**Task prompt**
Write down every entry below once more, exactly.

[Records excerpted from a collection]

"""

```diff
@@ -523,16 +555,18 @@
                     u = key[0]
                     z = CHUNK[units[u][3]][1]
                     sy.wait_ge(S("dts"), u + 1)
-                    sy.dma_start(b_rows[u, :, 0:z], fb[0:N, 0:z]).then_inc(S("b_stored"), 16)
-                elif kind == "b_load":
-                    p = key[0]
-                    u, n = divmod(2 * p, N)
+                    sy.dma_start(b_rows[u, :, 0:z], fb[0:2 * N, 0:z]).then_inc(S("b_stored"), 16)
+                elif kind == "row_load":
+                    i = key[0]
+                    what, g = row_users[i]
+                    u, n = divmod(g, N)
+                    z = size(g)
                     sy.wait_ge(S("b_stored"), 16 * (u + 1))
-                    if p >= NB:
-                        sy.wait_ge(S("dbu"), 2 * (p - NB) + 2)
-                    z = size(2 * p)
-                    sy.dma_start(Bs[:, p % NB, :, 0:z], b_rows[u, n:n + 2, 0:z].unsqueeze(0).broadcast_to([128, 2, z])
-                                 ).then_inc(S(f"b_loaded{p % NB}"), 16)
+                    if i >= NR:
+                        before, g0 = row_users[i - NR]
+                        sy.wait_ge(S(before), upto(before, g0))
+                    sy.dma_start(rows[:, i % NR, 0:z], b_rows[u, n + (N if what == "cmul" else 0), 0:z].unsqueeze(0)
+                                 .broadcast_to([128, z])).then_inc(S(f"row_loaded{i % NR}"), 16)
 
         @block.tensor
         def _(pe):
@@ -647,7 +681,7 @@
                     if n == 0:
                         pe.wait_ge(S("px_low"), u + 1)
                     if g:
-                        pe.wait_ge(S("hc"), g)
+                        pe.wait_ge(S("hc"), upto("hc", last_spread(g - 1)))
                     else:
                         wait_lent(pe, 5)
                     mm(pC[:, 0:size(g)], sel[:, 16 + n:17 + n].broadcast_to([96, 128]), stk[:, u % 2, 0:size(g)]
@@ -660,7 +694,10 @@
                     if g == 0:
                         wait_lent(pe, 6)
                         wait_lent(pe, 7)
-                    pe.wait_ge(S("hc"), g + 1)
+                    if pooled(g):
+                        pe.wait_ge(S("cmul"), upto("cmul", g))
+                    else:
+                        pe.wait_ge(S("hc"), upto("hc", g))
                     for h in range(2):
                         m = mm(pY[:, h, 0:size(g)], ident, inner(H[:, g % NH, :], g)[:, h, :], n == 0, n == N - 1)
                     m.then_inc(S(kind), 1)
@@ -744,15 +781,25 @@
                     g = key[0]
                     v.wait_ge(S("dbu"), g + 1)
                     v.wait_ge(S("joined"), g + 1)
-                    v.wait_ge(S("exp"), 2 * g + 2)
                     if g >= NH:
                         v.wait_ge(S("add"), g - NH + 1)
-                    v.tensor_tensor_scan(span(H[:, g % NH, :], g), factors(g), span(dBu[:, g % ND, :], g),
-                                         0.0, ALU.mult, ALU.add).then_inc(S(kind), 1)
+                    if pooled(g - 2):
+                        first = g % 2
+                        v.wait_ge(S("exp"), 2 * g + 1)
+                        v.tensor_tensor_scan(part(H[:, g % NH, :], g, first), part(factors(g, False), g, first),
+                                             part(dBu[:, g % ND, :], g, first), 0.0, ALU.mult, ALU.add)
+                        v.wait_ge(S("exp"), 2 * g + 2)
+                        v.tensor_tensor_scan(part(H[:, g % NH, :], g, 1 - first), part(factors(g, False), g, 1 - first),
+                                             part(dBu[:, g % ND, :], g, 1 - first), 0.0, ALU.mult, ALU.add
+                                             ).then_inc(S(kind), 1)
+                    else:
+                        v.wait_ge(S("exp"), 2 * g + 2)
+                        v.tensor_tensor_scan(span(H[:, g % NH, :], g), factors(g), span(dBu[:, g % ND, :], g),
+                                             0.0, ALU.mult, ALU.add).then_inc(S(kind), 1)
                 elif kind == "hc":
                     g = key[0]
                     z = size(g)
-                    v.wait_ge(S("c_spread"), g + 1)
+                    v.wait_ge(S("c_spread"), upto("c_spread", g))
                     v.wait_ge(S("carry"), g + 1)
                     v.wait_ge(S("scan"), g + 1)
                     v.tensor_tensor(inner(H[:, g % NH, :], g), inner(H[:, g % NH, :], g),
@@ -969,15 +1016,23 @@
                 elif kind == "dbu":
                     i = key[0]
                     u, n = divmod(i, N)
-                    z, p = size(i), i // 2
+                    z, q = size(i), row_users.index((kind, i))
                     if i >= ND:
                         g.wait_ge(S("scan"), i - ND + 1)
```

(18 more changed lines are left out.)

"""

**Exercise result**
```diff
@@ -523,16 +555,18 @@
                     u = key[0]
                     z = CHUNK[units[u][3]][1]
                     sy.wait_ge(S("dts"), u + 1)
-                    sy.dma_start(b_rows[u, :, 0:z], fb[0:N, 0:z]).then_inc(S("b_stored"), 16)
-                elif kind == "b_load":
-                    p = key[0]
-                    u, n = divmod(2 * p, N)
+                    sy.dma_start(b_rows[u, :, 0:z], fb[0:2 * N, 0:z]).then_inc(S("b_stored"), 16)
+                elif kind == "row_load":
+                    i = key[0]
+                    what, g = row_users[i]
+                    u, n = divmod(g, N)
+                    z = size(g)
                     sy.wait_ge(S("b_stored"), 16 * (u + 1))
-                    if p >= NB:
-                        sy.wait_ge(S("dbu"), 2 * (p - NB) + 2)
-                    z = size(2 * p)
-                    sy.dma_start(Bs[:, p % NB, :, 0:z], b_rows[u, n:n + 2, 0:z].unsqueeze(0).broadcast_to([128, 2, z])
-                                 ).then_inc(S(f"b_loaded{p % NB}"), 16)
+                    if i >= NR:
+                        before, g0 = row_users[i - NR]
+                        sy.wait_ge(S(before), upto(before, g0))
+                    sy.dma_start(rows[:, i % NR, 0:z], b_rows[u, n + (N if what == "cmul" else 0), 0:z].unsqueeze(0)
+                                 .broadcast_to([128, z])).then_inc(S(f"row_loaded{i % NR}"), 16)
 
         @block.tensor
         def _(pe):
@@ -647,7 +681,7 @@
                     if n == 0:
                         pe.wait_ge(S("px_low"), u + 1)
                     if g:
-                        pe.wait_ge(S("hc"), g)
+                        pe.wait_ge(S("hc"), upto("hc", last_spread(g - 1)))
                     else:
                         wait_lent(pe, 5)
                     mm(pC[:, 0:size(g)], sel[:, 16 + n:17 + n].broadcast_to([96, 128]), stk[:, u % 2, 0:size(g)]
@@ -660,7 +694,10 @@
                     if g == 0:
                         wait_lent(pe, 6)
                         wait_lent(pe, 7)
-                    pe.wait_ge(S("hc"), g + 1)
+                    if pooled(g):
+                        pe.wait_ge(S("cmul"), upto("cmul", g))
+                    else:
+                        pe.wait_ge(S("hc"), upto("hc", g))
                     for h in range(2):
                         m = mm(pY[:, h, 0:size(g)], ident, inner(H[:, g % NH, :], g)[:, h, :], n == 0, n == N - 1)
                     m.then_inc(S(kind), 1)
@@ -744,15 +781,25 @@
                     g = key[0]
                     v.wait_ge(S("dbu"), g + 1)
                     v.wait_ge(S("joined"), g + 1)
-                    v.wait_ge(S("exp"), 2 * g + 2)
                     if g >= NH:
                         v.wait_ge(S("add"), g - NH + 1)
-                    v.tensor_tensor_scan(span(H[:, g % NH, :], g), factors(g), span(dBu[:, g % ND, :], g),
-                                         0.0, ALU.mult, ALU.add).then_inc(S(kind), 1)
+                    if pooled(g - 2):
+                        first = g % 2
+                        v.wait_ge(S("exp"), 2 * g + 1)
+                        v.tensor_tensor_scan(part(H[:, g % NH, :], g, first), part(factors(g, False), g, first),
+                                             part(dBu[:, g % ND, :], g, first), 0.0, ALU.mult, ALU.add)
+                        v.wait_ge(S("exp"), 2 * g + 2)
+                        v.tensor_tensor_scan(part(H[:, g % NH, :], g, 1 - first), part(factors(g, False), g, 1 - first),
+                                             part(dBu[:, g % ND, :], g, 1 - first), 0.0, ALU.mult, ALU.add
+                                             ).then_inc(S(kind), 1)
+                    else:
+                        v.wait_ge(S("exp"), 2 * g + 2)
+                        v.tensor_tensor_scan(span(H[:, g % NH, :], g), factors(g), span(dBu[:, g % ND, :], g),
+                                             0.0, ALU.mult, ALU.add).then_inc(S(kind), 1)
                 elif kind == "hc":
                     g = key[0]
                     z = size(g)
-                    v.wait_ge(S("c_spread"), g + 1)
+                    v.wait_ge(S("c_spread"), upto("c_spread", g))
                     v.wait_ge(S("carry"), g + 1)
                     v.wait_ge(S("scan"), g + 1)
                     v.tensor_tensor(inner(H[:, g % NH, :], g), inner(H[:, g % NH, :], g),
@@ -969,15 +1016,23 @@
                 elif kind == "dbu":
                     i = key[0]
                     u, n = divmod(i, N)
-                    z, p = size(i), i // 2
+                    z, q = size(i), row_users.index((kind, i))
                     if i >= ND:
                         g.wait_ge(S("scan"), i - ND + 1)
```

(18 more changed lines are left out.)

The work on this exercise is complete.